Moreover, I challenge the Minister—this is a genuine challenge—to take a "Mastermind" examination on the Big Lottery Fund document England and UK programmes 2006–2009, which carries opaqueness to an art form, all against a quote from the Minister in charge of the Bill, Mr Caborn, on the DeHavilland report broadcast on the morrow of Commons Third Reading, which was:

"I think the transparency that we've now put into distribution is one that should not just satisfy Parliament but also the general public as well".

The Minister and I can conduct this "Mastermind" cross-examination in the margins of Committee.

Although Mr Caborn is sure that we do not need to place in the Bill the Big Lottery Fund's commitment that 60 to 70 per cent of its funds will go to voluntary and community organisations, there are ambiguities in what the Government and the fund have collectively said in this area that we shall need to examine in Committee.

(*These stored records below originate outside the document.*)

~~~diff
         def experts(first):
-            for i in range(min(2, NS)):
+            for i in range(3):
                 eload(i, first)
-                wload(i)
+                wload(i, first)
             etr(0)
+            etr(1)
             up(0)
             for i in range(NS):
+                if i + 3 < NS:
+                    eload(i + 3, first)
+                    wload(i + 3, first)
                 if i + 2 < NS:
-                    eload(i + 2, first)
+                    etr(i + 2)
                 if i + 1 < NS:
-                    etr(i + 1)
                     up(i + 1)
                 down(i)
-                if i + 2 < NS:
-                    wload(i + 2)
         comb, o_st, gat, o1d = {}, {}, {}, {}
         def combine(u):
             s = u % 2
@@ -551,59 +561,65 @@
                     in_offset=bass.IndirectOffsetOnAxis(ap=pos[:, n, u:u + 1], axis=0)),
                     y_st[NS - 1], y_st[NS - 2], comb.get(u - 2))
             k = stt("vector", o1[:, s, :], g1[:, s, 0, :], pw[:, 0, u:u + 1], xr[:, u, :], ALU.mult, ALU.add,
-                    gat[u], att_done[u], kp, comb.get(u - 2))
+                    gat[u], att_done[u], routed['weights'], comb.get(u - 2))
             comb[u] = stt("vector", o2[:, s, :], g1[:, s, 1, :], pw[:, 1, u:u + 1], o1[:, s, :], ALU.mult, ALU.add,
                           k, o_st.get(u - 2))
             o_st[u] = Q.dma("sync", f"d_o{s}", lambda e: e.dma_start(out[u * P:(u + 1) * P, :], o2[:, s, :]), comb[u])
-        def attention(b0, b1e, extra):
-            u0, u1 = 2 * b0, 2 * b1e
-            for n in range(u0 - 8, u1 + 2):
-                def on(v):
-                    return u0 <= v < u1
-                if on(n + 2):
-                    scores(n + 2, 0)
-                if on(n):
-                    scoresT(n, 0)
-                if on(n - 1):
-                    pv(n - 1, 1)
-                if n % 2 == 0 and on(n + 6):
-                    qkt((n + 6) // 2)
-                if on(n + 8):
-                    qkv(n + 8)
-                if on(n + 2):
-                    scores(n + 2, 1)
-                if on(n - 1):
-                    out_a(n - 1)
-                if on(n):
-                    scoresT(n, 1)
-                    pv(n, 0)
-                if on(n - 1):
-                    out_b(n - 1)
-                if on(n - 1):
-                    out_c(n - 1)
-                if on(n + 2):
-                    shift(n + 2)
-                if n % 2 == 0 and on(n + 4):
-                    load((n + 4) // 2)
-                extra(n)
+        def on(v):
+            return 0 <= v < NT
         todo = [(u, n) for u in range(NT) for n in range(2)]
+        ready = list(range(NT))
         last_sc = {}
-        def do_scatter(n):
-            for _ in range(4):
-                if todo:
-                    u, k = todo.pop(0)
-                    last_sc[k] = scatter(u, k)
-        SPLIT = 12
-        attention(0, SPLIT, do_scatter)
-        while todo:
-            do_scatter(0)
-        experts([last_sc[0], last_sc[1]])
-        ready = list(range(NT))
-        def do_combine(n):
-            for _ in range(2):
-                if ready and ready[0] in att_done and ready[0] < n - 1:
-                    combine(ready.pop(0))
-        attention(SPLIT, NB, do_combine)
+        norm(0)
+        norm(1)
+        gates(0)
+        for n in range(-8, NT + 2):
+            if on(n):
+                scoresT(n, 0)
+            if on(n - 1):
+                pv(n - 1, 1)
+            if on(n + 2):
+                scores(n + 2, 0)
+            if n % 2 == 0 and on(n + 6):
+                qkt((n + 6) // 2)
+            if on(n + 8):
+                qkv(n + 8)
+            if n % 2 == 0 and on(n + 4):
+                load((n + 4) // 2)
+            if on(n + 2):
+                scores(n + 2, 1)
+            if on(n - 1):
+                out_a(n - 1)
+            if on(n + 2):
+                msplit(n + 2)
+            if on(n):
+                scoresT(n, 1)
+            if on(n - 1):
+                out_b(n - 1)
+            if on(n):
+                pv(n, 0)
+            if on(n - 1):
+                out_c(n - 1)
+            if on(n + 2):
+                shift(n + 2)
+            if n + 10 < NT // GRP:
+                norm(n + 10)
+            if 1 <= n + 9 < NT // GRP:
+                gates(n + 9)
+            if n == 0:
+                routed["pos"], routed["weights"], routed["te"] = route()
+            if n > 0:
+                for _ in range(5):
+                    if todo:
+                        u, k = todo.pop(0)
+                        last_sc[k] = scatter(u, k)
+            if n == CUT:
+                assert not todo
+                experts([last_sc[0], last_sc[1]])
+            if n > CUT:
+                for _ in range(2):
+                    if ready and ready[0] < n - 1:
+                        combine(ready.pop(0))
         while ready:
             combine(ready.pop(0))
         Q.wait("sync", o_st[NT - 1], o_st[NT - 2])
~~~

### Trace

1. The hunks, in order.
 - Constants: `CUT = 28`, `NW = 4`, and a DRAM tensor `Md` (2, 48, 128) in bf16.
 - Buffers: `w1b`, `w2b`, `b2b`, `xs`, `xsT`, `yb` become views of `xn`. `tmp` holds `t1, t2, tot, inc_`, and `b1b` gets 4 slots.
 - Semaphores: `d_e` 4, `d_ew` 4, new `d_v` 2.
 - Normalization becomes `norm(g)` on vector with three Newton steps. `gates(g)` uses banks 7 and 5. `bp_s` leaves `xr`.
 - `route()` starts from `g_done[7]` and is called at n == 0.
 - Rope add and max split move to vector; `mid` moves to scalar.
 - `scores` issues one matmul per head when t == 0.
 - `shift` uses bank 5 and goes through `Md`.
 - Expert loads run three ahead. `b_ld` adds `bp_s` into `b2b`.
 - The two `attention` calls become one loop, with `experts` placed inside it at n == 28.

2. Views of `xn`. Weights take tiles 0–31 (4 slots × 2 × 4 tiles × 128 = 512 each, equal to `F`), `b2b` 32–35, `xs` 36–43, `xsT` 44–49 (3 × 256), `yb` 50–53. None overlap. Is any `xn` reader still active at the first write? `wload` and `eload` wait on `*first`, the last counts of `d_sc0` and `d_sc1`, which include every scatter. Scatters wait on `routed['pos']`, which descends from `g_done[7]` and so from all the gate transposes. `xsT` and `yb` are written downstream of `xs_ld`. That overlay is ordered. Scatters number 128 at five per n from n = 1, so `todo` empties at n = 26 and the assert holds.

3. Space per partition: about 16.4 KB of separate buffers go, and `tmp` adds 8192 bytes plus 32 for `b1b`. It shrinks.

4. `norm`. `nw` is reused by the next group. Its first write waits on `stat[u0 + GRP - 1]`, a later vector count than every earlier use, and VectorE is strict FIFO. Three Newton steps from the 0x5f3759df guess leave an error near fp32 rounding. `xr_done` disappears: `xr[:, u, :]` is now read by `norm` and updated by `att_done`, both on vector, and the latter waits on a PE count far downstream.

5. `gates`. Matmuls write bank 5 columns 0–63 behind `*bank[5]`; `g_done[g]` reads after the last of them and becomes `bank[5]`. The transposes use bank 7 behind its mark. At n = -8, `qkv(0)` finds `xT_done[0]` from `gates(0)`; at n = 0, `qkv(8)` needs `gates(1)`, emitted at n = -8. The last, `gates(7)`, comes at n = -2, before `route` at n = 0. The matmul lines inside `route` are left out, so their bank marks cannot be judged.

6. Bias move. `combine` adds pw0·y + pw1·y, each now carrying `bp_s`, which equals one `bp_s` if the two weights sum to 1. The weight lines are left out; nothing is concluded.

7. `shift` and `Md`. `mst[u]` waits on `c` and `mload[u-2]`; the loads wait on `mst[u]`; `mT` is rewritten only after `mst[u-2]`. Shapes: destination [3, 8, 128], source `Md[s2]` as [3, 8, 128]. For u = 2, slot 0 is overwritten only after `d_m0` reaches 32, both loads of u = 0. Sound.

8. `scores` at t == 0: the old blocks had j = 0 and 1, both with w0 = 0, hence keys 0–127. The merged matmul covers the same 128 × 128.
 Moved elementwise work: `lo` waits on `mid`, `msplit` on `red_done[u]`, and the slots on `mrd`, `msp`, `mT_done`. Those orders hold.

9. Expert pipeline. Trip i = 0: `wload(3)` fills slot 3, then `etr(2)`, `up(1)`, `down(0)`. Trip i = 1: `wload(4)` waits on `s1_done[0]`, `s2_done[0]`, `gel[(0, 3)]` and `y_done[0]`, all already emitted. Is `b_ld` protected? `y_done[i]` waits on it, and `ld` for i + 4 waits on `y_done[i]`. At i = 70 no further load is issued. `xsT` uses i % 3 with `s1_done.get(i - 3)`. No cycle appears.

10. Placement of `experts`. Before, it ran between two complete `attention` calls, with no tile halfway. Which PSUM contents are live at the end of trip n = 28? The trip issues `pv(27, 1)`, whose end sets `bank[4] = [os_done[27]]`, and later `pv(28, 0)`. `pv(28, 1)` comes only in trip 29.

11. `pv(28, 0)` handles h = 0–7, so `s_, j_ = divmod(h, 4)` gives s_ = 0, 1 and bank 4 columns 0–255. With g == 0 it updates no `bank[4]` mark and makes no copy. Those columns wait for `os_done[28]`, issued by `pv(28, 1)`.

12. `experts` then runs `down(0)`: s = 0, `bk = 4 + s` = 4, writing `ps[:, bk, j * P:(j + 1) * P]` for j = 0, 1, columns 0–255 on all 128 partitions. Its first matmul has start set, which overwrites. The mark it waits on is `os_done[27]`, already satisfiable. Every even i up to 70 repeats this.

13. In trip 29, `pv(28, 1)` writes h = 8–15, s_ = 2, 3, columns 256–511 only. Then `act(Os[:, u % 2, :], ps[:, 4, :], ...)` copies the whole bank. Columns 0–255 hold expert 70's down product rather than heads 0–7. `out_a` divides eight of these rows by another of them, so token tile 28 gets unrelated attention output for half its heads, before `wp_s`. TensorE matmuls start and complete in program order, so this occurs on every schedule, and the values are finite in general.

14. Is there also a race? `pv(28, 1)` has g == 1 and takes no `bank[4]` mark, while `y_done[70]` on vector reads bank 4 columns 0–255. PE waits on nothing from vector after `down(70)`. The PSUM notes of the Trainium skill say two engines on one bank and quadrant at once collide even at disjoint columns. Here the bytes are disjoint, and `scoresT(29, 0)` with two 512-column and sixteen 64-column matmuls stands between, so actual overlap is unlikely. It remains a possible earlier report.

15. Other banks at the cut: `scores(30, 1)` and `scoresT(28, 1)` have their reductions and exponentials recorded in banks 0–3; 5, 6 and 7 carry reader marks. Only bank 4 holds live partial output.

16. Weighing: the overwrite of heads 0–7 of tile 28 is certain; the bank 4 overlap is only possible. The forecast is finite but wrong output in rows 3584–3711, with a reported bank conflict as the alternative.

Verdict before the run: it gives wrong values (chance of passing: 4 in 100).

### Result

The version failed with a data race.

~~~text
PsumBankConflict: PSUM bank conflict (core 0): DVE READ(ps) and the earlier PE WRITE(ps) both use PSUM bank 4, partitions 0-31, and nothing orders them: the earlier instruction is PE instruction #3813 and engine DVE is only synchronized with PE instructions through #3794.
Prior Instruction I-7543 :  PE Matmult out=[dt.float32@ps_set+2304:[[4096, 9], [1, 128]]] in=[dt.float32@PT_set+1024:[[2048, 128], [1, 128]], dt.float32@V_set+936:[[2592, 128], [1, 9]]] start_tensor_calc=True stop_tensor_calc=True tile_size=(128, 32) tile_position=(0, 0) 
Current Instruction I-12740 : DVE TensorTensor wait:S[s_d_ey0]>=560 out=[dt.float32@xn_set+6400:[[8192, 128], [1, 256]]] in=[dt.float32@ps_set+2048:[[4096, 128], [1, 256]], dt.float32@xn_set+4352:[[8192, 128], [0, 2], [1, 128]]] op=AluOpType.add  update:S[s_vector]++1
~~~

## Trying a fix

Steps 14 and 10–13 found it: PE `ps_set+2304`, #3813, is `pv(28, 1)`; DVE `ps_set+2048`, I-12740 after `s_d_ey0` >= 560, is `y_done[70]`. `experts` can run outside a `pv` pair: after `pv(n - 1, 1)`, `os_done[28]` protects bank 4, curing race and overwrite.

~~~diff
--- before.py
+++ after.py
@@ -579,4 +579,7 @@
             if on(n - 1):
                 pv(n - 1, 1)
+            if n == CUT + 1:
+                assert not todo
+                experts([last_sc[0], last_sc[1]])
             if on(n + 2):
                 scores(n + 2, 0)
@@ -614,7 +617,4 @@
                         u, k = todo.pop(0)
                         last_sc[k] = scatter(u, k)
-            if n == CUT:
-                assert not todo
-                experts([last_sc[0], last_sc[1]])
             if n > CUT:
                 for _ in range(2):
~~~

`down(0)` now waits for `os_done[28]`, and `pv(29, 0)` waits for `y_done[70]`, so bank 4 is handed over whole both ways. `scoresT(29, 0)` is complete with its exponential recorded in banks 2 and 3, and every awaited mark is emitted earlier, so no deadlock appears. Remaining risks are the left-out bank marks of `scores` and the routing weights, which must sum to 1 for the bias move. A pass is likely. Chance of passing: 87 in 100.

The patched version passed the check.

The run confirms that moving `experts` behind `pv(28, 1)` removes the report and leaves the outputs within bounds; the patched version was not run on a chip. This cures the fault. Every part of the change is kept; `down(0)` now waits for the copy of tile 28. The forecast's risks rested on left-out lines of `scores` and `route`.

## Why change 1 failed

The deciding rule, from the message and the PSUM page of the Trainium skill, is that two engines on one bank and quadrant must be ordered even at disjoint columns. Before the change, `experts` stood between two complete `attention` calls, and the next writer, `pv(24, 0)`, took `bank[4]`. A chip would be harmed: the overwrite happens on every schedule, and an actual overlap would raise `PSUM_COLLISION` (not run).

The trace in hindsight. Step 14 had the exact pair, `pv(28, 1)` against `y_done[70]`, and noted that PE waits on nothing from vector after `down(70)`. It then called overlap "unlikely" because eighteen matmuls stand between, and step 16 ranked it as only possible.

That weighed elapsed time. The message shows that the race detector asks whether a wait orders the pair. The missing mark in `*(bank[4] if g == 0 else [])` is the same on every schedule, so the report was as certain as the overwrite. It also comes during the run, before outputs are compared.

There is also an enchanting coincidental irony that one piece of polling by the Big Lottery Fund says that nine out of 10 lottery players believe it is important that the general public are involved in deciding where lottery funding should go. Camelot's analogous research reveals that players are not motivated by the fact that there are good causes, but 91 per cent of the players play the game essentially to win. Of course, I can square that circle, but it does not suggest that opinion polling is a sensible way to defend your choice of individual destinations for the good-causes proceeds if you are a distributor. This is of more than a little importance now that ITV is entering the destination process—the Minister will know what I am talking about. It is not clear whether ITV voters are players, even if the percentage of proceeds on which they will be voting is, at the moment, de minimis. Even if it is de minimis, we shall also have to watch media intrusion, whether by ITV or the Daily Mail, if the public are to be convinced that their actions are meaningful.

I was mildly shocked to hear the other day, quite a long time after many of us voted on 30 conservationist projects on the programme called "Restoration"—our telephone calls were supposed to be paying for the conservation of the winner—that the restoration of the winner has not yet properly started. But in this regard, the Bill is to be welcomed in enlarging the opportunities for the National Lottery Promotion Unit to educate us all.

All in all, I agree with the Minister that the lottery is a good thing—although I realise perhaps I should not say it—and we should all rejoice at Camelot's international reputation and in the energy of its recovery in raising money for good causes. I look forward to Committee and I shall not have to force myself to simulate interest—an engaging phrase, which a typographical error in the final sentence of the Big Lottery Fund's presumably un-proofread briefing on this Second Reading creates by substituting "simulation" for "stimulation" in the text, an error that the Big Lottery Fund's critics might say unintentionally gives the game away.